Apparently they're not related, but the resemblance is spooky, though I couldn't find any pictures that really do it justice. Take a peek at the clip above and see if you agree.
I want a copy of the portrait Elwood has done of him and Harvey!

I liked this quote in particular: "Years ago my mother used to say to me, she'd say, "In this world, Elwood, you must be" - she always called me Elwood - "In this world, Elwood, you must be oh so smart or oh so pleasant." Well, for years I was smart. I recommend pleasant. You may quote me."

Wednesday, March 10, 2010

Movie Quotes, Graphically


The best one is definitely Rhett Butler.
Found here.

Tuesday, December 1, 2009

Graphic Posters

Remember my post about Polish posters a while back?
In the past couple days I've come across another couple of sources for well-designed posters.
Claudia Varosio at Etsy has several awesome movie posters for sale:



And graphic designer Albert Exergian has created a bunch of posters for TV shows:




Flavorpill featured their top ten here.
Neat, eh?

Friday, October 30, 2009

Away We Go


I had the pleasure of watching this hilarious, sweet, and touching movie last night, and I have to recommend it wholeheartedly. I love John Krasinski, and his adorableness is doubled by the scruffy beard and thick-rimmed glasses. I used to love Maya Rudolph on SNL, and it was interesting to see her in slightly more serious role. Plus there's a whole host of great, hilarious cameos: Jeff Daniels and the always wonderful Catherine O'Hara as Burt's parents, Allison Janney playing a hilariously loud and obnoxious friend with Jim Gaffigan as her husband, and Maggie Gyllenhaal as Burt's hippy-dippy cousin. I was laughing out loud for large chunks of it, but also appreciated the sweeter romantic moments. All in all...a fab movie!

Friday, October 2, 2009

Vol. 3?

According to this article, Quentin Tarantino is planning to make a third Kill Bill movie.

Awesome!

Zombieland


Looks like my kinda movie.

edit: make yourself into a legit zombie here.

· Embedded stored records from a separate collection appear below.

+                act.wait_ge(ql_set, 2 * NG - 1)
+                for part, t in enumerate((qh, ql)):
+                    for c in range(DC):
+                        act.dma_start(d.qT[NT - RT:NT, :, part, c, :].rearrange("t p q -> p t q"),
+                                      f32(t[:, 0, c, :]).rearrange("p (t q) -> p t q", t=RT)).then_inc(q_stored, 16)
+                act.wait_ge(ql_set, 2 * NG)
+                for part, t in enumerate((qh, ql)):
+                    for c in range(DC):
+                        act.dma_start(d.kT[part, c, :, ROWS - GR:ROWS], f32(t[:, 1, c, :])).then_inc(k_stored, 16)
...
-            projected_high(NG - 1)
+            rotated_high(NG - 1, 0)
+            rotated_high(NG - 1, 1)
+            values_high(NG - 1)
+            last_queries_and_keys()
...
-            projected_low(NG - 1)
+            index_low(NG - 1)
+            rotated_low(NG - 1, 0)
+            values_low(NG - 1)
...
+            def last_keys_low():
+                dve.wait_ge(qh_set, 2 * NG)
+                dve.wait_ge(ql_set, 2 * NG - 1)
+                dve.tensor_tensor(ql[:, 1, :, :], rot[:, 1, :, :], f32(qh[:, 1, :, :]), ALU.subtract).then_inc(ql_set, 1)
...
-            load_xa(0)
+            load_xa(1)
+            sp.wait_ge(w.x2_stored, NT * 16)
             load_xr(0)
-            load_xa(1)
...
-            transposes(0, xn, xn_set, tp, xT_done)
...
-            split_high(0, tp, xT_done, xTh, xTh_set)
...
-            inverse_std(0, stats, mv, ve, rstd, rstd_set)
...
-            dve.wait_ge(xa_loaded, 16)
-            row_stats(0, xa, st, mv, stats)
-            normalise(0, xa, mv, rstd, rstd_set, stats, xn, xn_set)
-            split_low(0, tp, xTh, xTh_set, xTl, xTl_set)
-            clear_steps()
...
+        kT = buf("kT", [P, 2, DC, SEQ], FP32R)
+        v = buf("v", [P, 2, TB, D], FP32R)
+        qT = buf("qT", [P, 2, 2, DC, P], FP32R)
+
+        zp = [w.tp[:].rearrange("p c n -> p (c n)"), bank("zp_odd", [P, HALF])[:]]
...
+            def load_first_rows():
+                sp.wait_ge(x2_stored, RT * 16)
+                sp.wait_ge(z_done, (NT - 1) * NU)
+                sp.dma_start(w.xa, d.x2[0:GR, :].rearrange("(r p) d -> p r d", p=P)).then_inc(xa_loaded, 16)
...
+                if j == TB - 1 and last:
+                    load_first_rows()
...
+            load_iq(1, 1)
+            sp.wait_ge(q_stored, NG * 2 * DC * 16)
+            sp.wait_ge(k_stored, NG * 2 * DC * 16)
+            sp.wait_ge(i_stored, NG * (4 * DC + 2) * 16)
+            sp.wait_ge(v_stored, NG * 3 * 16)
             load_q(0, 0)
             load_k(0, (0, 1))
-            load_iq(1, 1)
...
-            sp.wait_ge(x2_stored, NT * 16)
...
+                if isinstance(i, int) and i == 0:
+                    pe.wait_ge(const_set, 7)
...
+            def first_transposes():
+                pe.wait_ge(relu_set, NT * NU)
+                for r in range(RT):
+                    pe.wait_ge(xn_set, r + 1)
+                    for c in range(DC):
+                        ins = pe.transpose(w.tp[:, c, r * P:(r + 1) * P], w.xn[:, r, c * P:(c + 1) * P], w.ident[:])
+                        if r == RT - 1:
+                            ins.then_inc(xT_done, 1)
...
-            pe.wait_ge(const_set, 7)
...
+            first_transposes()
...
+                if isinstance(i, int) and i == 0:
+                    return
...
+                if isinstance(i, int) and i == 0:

Friday, September 18, 2009

Polish Posters

Turns out that when American movies come out in Poland, they make their very own screenprinted posters. Forget all that studio shit! Poland keeps it real.


Buy them here. I want one!!!

Friday, September 4, 2009

megashark vs. giant octopus

...is a real movie.
wow.

oooh my god there are so many amazing things about that trailer.
one: when suddenly a giant shark and a giant octopus are unleashed on the world, the plan is "we'll get them to kill each other."
two: "it rises"
three: "I looked into its eyes" *shudder*
four: the last scene...oh you'll see.
Apparently it was going to be a 3D movie but they couldn't get the funding. Hahaha I wonder why.

Thursday, July 30, 2009

Free Willy Drinking Game

I discovered that there was a need in the world. And I decided to fill that need.
If you, like so many others, myself included, would like to get drunk while watching the 1993 masterpiece film Free Willy (starring, of course, the incomparable Michael Madsen and that chick from Point Break, another movie that's great to drink to), you should drink for any or all of the following:
-You see Willy's tongue
-You hear the sad whale whine
-The creepy Indian dude surprises someone (announced by yelling INDIAN SURPRISE!)
-A character is seen in an entirely denim outfit
-Jesse talks to Willy
-Jesse plays the harmonica
TAKE 3 DRINKS WHEN:
-Rae says "that's his chocolate" while referring to salmon (just trust me)
-You hear MJ's "Will You Be There," the movie's theme song and an epic piece of music (BONUS: the VHS version includes the music video at the beginning...a great way to start a night of drinking. Then watch it again once you're drunk for a truly bonding experience)
IF YOU WANT TO GET ABSOLUTELY BLOTTO:
Drink every time someone says "Willy." I know (from 'experience') how many times it happens, but I'm not telling. You'll have to play to find out.
You can also drink every time there is a dramatic whale jump, but this happens so many times in the first scene of the movie that you'll be dead by the second Indian surprise.

There you have it. The perfect way to spend an evening. You're welcome.